Os outros partidos não estão em melhor posição. Uma facção que se separou da SWAPO, o Reagrupamento Para a Democracia e Progresso (RDP), que contava obter uma significativa porção dos votos, só tem sete mulheres na sua lista de 72 membros, ou 9.7 por cento.

Além da ausência de uma quota, Xoagus-Eises culpa as atitudes tradicionais e patriarcais pela deficiente representação das mulheres nas listas partidárias.

“Quando o colégio eleitoral se reúne, são os homens que recebem os votos. É um problema de socialização, a convicção que é melhor deixar a política para os homens, e que o papel das mulheres deve ser aplicado noutras áreas.”

Este sentimento é partilhado pelas mulheres candidatas à política. “Os partidos políticos não vêem as mulheres como parceiras. O contexto namibiano é dominado por vozes masculinas,” diz Maria da Conceição Lourenço, candidata do Movimento Democrático para a Mudança na Namibia (DMC).

“Os partidos não se interessam nada pelos direitos das mulheres. É aprovada legislação como a Lei da Igualdade Conjugal ou a Lei da Pensão de Aliementos, mas são coisas que nunca são implementadas. Todas as manhãs, dezenas de mulheres fazem fila no tribunal, lutando por receber os seus pagamentos.”

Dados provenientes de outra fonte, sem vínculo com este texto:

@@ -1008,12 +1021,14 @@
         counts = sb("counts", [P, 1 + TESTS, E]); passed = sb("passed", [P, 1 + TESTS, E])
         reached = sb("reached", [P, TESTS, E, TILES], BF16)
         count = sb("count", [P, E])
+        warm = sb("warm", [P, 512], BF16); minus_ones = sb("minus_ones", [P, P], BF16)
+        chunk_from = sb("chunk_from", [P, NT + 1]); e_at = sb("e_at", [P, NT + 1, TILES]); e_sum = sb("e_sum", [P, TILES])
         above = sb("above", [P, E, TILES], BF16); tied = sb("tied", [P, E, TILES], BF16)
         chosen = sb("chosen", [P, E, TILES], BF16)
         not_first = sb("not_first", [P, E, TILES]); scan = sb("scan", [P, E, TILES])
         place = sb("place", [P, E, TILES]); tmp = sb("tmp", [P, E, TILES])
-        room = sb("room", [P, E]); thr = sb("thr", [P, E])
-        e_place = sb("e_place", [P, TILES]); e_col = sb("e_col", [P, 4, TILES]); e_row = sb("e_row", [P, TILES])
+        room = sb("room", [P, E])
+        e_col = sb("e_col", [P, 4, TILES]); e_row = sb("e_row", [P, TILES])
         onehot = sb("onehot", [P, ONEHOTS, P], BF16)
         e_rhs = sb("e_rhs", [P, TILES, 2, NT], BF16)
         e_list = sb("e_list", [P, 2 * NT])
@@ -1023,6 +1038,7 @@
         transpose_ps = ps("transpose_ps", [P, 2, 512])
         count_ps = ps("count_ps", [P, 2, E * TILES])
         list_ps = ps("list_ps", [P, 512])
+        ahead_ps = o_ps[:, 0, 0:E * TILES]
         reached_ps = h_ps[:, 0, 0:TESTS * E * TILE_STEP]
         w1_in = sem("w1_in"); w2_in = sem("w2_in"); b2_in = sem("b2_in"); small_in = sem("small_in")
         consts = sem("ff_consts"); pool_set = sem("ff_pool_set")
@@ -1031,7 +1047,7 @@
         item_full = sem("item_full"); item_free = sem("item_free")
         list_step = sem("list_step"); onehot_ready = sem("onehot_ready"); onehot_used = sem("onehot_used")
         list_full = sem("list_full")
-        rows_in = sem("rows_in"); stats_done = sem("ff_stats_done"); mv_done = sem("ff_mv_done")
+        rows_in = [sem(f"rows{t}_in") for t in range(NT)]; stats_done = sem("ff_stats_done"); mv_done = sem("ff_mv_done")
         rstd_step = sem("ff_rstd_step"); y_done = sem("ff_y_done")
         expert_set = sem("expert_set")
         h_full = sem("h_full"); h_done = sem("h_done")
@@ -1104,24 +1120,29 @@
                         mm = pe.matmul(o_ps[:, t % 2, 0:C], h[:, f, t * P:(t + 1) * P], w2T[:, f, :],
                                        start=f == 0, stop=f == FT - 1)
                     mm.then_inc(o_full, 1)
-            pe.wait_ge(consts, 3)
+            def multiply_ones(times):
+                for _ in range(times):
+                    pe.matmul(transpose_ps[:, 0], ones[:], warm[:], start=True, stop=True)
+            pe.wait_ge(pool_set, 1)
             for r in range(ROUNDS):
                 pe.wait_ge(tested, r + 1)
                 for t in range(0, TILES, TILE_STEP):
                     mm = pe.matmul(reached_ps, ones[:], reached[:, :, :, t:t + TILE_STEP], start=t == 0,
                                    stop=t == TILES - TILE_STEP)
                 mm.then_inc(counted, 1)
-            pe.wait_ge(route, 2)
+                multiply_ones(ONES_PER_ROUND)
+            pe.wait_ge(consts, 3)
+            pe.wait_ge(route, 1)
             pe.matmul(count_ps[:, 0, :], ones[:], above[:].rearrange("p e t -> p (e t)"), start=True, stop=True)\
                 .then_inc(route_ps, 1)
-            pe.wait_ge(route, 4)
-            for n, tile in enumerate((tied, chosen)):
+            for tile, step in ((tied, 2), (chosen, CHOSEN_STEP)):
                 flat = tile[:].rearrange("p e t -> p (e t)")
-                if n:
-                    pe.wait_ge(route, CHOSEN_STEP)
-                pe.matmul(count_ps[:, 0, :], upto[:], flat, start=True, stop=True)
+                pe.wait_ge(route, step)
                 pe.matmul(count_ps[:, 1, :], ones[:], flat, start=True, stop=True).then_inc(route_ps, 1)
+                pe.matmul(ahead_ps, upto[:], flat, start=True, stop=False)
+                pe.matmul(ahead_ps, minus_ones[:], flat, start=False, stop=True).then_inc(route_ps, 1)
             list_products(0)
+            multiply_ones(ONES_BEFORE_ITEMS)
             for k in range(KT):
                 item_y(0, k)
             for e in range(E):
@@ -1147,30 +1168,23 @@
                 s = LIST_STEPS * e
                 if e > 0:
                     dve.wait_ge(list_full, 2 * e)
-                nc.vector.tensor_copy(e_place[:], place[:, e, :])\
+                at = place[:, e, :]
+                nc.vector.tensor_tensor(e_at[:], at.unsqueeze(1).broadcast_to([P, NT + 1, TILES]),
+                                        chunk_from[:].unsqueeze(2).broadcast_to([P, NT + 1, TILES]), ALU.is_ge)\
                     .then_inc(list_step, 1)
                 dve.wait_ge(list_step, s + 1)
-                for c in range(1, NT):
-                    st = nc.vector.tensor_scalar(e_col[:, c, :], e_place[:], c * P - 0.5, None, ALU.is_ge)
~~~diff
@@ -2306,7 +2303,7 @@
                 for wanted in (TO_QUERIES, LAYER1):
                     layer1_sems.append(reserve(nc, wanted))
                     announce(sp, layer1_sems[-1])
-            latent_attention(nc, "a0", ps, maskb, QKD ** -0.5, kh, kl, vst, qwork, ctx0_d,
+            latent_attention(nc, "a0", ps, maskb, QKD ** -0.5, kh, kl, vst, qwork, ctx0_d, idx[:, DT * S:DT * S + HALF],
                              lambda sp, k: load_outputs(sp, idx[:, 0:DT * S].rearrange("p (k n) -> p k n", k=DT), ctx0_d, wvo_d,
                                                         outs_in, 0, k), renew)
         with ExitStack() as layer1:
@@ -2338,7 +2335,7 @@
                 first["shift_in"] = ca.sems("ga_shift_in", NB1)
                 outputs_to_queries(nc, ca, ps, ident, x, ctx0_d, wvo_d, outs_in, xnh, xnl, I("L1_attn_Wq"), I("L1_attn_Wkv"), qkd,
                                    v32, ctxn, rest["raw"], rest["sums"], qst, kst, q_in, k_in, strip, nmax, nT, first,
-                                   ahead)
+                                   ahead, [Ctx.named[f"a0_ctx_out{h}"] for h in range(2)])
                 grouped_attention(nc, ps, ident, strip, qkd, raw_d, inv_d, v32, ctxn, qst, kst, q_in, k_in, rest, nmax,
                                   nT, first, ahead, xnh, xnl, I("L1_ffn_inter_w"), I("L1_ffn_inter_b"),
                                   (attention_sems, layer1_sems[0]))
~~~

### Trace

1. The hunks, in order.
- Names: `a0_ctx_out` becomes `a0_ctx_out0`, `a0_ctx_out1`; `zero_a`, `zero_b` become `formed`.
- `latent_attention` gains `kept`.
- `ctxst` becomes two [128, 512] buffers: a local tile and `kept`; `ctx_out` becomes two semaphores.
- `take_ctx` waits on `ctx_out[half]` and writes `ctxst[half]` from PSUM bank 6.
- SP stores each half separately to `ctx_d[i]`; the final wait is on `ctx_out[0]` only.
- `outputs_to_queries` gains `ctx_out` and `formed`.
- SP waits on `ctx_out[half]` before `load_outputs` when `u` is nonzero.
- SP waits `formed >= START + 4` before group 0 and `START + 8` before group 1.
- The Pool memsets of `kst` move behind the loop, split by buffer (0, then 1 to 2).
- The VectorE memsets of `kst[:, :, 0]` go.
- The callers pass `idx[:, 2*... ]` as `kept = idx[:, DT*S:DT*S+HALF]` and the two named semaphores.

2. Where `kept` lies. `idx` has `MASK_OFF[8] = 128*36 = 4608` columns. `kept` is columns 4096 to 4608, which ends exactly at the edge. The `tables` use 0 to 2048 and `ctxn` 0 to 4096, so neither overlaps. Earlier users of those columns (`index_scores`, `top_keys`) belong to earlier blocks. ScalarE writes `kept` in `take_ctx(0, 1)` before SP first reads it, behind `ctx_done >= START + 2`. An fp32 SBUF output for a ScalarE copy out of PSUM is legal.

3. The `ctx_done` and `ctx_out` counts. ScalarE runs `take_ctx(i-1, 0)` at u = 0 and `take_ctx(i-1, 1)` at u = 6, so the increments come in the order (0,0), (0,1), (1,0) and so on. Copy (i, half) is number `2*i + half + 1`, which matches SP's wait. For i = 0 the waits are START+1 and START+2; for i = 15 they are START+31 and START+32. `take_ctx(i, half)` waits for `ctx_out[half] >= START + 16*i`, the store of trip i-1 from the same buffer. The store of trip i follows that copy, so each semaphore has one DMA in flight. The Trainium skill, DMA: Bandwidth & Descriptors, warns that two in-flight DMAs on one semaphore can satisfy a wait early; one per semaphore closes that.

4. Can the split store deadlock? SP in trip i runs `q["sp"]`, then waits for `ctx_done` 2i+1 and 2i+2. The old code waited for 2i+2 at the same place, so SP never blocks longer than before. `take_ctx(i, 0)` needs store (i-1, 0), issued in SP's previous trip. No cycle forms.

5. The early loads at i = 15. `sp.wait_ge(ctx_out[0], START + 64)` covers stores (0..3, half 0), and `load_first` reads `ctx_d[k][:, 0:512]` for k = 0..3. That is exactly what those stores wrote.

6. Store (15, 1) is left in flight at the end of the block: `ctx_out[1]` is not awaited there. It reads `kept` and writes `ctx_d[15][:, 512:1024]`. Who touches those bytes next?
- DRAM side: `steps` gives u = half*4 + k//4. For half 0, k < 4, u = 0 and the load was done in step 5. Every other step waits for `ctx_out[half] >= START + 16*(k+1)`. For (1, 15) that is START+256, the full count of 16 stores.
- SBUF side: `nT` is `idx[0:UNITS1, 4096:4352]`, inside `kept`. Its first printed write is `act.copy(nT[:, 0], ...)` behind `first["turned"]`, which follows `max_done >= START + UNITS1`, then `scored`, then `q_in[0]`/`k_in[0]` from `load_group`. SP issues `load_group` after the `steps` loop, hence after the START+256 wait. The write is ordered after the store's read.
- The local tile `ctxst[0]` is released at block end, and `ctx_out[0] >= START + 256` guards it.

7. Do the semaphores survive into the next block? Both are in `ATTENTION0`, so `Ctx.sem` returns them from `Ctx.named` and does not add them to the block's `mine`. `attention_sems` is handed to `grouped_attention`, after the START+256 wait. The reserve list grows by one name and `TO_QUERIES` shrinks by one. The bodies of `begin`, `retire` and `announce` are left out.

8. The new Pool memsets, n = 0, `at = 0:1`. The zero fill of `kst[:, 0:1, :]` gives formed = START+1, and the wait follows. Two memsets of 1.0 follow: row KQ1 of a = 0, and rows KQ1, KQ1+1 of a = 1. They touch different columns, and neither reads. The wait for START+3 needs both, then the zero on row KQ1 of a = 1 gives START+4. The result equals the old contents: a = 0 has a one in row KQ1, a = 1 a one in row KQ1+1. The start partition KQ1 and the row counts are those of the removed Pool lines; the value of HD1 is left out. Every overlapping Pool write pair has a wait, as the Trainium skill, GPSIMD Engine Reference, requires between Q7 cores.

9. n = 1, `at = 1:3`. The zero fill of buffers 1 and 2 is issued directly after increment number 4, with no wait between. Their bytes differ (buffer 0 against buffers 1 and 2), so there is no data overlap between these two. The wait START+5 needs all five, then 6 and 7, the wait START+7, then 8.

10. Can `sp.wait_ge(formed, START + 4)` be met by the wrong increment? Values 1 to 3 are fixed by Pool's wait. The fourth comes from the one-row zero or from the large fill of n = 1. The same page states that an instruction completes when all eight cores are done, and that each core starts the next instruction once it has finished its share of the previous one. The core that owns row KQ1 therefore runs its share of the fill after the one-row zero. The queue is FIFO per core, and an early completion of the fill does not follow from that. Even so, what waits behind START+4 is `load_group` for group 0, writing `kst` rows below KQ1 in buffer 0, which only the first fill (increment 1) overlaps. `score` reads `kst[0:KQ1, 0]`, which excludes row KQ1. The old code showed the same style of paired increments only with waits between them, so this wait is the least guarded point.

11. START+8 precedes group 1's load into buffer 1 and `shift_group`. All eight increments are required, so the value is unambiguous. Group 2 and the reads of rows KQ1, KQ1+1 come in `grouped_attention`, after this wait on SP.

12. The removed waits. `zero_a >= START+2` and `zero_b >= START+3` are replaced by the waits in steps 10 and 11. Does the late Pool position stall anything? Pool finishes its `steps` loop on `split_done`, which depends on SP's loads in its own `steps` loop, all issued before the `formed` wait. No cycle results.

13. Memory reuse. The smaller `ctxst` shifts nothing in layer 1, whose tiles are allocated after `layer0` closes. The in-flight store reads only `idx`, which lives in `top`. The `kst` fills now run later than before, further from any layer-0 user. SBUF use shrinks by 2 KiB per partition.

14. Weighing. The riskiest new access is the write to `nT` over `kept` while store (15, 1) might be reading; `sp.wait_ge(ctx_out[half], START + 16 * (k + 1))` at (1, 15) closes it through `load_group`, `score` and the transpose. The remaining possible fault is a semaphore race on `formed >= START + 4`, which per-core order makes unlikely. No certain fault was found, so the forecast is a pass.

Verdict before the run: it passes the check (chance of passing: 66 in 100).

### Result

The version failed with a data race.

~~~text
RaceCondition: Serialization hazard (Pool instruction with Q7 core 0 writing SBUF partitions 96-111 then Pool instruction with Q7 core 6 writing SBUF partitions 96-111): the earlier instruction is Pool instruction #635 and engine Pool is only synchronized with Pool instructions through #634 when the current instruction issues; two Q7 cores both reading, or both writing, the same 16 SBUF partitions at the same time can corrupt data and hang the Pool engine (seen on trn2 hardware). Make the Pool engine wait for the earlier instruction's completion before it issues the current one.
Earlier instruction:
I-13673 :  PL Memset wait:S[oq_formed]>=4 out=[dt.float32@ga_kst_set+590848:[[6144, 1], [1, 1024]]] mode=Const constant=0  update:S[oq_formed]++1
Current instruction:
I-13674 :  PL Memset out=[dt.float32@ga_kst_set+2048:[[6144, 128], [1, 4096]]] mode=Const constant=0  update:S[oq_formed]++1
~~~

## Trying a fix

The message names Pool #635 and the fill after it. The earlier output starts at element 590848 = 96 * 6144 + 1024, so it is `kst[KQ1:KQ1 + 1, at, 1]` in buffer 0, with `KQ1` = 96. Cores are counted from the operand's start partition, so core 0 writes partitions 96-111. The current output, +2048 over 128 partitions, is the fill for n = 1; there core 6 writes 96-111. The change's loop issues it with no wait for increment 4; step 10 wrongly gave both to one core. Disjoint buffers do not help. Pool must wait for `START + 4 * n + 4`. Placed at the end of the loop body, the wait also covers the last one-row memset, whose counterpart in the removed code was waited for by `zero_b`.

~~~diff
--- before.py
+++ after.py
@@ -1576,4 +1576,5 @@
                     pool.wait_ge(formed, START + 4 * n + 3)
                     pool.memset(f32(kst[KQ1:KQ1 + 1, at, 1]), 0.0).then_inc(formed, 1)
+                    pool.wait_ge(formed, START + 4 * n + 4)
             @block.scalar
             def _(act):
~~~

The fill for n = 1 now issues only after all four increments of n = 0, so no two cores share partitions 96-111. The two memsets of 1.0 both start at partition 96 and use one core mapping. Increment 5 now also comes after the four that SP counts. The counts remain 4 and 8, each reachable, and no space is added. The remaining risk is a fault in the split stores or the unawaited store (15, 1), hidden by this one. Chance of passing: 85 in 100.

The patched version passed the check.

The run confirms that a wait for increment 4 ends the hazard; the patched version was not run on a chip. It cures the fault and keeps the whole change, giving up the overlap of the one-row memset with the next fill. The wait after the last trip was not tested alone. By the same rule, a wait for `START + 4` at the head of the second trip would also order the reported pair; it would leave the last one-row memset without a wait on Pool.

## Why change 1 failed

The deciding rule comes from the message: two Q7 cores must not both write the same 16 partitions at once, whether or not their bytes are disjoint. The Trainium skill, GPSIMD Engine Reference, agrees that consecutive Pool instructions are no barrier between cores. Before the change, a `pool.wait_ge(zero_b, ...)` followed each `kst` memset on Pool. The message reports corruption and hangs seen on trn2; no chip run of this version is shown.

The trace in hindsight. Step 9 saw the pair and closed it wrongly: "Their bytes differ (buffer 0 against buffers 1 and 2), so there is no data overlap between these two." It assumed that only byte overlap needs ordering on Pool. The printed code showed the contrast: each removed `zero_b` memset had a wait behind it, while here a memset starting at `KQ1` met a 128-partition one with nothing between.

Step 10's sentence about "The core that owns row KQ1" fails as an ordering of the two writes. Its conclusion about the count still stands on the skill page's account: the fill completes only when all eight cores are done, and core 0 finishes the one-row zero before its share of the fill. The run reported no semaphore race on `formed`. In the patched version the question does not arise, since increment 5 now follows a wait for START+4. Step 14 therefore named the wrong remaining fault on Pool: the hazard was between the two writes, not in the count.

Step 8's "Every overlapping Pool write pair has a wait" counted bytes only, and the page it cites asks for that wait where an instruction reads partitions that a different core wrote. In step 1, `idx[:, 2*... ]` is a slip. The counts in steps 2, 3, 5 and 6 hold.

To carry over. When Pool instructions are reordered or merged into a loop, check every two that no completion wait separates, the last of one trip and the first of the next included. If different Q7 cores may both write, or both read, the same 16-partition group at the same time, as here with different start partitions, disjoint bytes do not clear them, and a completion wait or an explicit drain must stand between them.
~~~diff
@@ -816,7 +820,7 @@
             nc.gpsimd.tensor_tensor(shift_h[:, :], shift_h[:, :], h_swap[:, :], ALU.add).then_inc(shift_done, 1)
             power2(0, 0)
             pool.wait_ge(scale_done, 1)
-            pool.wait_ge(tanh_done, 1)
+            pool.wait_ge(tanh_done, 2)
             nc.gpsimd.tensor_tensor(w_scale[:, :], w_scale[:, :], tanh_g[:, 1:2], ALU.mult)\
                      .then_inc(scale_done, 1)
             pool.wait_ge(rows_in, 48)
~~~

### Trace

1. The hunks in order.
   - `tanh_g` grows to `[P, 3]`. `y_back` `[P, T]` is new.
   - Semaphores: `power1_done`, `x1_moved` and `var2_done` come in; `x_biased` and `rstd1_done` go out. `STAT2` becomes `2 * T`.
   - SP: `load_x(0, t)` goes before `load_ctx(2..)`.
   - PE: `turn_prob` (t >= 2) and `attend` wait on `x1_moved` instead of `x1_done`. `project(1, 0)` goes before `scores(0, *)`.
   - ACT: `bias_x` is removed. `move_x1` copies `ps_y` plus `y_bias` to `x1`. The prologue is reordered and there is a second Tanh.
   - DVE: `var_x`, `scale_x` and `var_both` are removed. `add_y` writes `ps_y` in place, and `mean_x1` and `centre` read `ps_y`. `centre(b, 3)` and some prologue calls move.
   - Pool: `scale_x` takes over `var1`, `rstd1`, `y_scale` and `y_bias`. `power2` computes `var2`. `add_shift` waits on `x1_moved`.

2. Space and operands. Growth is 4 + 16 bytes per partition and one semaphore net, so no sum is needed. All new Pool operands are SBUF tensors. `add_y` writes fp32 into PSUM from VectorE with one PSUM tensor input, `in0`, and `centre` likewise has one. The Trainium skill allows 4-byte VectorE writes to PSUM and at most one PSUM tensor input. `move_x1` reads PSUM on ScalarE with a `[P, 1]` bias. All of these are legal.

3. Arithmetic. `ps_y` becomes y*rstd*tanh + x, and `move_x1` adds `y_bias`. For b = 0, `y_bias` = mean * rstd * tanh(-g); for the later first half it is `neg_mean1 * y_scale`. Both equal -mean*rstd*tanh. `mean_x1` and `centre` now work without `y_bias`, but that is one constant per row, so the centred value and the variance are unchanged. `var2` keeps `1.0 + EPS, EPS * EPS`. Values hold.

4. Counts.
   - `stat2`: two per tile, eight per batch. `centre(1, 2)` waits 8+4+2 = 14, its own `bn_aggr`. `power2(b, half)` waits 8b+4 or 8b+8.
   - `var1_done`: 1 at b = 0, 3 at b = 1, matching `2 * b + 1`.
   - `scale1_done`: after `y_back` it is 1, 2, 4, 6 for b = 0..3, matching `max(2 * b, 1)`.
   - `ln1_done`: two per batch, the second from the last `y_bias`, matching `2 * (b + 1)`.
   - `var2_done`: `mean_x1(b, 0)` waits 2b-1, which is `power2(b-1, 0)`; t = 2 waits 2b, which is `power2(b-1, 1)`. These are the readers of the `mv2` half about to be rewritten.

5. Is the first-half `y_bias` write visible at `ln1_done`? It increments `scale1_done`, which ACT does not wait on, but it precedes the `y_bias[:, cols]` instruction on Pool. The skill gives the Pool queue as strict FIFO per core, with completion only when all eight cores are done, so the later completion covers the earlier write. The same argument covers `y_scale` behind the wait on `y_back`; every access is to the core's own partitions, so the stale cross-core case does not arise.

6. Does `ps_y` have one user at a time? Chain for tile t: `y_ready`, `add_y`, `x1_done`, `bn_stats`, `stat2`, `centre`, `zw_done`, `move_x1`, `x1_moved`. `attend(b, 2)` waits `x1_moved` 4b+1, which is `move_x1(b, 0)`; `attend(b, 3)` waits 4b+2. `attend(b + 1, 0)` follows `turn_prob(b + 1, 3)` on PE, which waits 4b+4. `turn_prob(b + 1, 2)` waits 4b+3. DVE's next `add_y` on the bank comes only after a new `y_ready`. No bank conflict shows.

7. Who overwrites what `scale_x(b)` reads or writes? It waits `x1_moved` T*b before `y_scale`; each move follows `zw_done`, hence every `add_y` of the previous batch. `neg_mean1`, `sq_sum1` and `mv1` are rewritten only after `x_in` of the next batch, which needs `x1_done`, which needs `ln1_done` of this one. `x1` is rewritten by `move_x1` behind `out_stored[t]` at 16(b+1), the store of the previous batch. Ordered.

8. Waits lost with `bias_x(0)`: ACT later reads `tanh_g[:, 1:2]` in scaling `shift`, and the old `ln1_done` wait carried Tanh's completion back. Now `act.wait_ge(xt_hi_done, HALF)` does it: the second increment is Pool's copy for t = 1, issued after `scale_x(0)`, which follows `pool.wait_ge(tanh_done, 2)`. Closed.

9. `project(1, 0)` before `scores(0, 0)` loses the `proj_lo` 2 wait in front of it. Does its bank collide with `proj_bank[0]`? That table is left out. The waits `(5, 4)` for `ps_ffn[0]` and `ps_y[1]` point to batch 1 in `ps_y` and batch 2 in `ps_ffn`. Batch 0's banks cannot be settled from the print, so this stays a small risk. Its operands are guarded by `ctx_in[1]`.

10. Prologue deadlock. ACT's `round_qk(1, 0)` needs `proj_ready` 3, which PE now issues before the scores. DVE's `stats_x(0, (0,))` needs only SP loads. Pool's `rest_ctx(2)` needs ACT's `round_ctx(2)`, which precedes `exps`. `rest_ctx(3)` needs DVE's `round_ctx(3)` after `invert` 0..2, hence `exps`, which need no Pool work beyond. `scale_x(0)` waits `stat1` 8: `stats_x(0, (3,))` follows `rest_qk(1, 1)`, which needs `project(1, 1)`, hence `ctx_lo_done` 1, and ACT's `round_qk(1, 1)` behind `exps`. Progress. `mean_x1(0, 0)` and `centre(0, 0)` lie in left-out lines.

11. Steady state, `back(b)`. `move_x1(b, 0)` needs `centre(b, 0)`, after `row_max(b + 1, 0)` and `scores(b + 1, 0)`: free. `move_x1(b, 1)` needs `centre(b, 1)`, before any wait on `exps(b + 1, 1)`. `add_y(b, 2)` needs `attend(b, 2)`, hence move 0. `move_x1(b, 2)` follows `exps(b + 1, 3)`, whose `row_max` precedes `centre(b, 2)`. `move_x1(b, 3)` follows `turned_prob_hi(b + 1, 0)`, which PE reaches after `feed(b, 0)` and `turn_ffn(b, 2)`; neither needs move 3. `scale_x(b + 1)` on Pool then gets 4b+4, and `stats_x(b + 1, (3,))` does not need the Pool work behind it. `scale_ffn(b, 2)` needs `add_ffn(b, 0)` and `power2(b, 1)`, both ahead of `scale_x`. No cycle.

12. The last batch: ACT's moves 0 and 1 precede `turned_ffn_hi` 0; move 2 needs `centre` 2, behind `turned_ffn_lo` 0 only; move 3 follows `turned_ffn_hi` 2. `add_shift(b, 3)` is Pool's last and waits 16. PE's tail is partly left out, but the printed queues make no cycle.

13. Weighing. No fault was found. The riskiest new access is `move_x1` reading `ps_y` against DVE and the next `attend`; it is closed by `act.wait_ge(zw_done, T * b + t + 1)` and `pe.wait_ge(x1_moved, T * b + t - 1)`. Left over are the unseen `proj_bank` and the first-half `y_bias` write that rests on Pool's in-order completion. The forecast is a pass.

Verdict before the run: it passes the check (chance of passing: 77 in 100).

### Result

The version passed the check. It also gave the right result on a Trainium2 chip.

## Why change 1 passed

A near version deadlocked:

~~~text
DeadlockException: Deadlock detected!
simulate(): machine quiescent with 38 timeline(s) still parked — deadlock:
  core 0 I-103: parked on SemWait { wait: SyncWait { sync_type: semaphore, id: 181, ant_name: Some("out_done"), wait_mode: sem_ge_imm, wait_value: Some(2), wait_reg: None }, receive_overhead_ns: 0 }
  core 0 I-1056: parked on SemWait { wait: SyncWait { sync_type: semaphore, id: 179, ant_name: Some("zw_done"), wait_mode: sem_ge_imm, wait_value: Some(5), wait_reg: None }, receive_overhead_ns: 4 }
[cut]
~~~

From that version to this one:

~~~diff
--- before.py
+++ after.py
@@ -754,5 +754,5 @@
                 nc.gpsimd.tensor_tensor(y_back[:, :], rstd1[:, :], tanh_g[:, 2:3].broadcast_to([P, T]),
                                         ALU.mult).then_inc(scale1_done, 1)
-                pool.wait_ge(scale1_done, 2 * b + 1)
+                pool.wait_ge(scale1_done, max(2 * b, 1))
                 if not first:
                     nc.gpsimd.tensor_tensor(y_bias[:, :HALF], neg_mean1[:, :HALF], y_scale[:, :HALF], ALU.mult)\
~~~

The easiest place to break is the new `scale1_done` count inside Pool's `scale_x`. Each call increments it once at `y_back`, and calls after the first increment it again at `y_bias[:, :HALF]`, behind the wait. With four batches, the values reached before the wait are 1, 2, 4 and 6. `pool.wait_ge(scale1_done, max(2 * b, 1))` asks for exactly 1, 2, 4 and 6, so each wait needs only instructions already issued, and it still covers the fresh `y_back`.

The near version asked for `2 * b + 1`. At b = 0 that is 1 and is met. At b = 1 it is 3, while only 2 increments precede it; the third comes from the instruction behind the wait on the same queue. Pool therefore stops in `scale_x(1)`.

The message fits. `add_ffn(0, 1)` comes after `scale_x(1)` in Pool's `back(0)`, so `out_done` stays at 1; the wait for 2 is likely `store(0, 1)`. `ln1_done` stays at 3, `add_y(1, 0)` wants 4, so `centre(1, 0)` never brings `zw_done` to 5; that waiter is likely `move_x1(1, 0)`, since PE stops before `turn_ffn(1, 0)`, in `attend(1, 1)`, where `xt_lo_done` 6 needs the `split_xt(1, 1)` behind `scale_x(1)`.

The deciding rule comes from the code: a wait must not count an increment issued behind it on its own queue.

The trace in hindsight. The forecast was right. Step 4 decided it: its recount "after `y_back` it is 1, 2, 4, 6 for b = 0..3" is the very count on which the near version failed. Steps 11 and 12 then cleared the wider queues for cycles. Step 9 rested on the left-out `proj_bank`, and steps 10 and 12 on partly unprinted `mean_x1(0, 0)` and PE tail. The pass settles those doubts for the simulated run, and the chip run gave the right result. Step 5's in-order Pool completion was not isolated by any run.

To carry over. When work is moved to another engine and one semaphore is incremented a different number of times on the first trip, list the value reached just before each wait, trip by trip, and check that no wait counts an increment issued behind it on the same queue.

Conceição Lourenço diz: “Nós, as mães, irmãs, e esposas, somos as prejudicadas. Chegou a altura de termos uma mulher presidente para mudarmos a situação. Os homens provaram que o não conseguem fazer.”

A tradição também indica por quem é que as mulheres devem votar, acrescenta. “Não votamos para nós, fazemos aquilo que nos é dito. Uma mulher ouve aquilo que o marido diz, o que quer dizer que vai votar num homem.”

Gretchen Boois, número 10 na lista do maior partido da oposição, o Congresso dos Democratas (CoD), não acredita que as mulheres não votam noutras mulheres. “Isso é uma história inventada por homens. Em todos os sítios que visito, a primeira coisa que as mulheres querem saber é quantas mulheres é que estão na lista e qual é a posição que ocupam.”

O CoD é o único partido que adoptou uma lista com uma representação tipo zebra, visto que alterna entre homens e mulheres, o que granjeou elogios de grupos de mulheres. Três dos seus cinco deputados são mulheres.

“As mulheres não devem ser eleitas apenas para entrarem nos corredores do poder, mas têm de ocupar posições de tomada de decisões efectivas,” afirma Boois. “Só então é que podem exercer influência e abrir o caminho a uma nova geração de mulheres que têm poder de decisão. Só elas é que podem assegurar uma competição justa, porque compreendem quanto custa quando a pessoa vem do nada.”

Admite que não é fácil. “Devido à nossa formação cultural, as mulheres não têm confiança em si próprias para falar em público,” declara. “A tendência é para ficarmos caladas.”

Os investigadores apoiam estas observações. “Em geral, os partidos só falam na resolução de assuntos que têm a ver com a igualdade do género. Muito poucos adoptam regulamentos que levam a uma representação mais justa,” diz Hopwood.

“A única forma de se alcançar uma situação 50-50 até 2015 seria aceitar a implementação de um sistema baseado numa quota tipo zebra, o que implicaria emendar a Lei Eleitoral antes das eleições de 2014.”

“Contudo, não é só uma questão de números. A pesquisa do IPPR sobre os contributos dos deputados para os debates da Assembleia Nacional entre 2005 e 2007 indica que uma elevada proporção de deputadas raramente fala no parlamento, estando na prática a trabalhar só para ‘aquecer o lugar’,” explicou Hopwood.

“Várias destas deputadas foram afastadas das listas partidárias porque eram vistas como produzindo pouco. Por isso, também temos de olhar para a qualidade global dos deputados e a eficácia das deputadas, especialmente num sistema de listas partidárias onde elas são escolhidas pelos partidos e não pelos eleitores.”

Hopwood diz que os partidos precisam de introduzir os seus próprios programas de autonomização do género e formação de potenciais deputados.

Boois concorda que é necessária a formação. “Precisamos de remover estas barreiras e formar as mulheres para falarem em público. Porque somos muito melhores a explicar um ponto de vista. Ao contrário dos homens, deixamos os nossos egos à porta e concentramo-nos na questão que está a ser discutida.”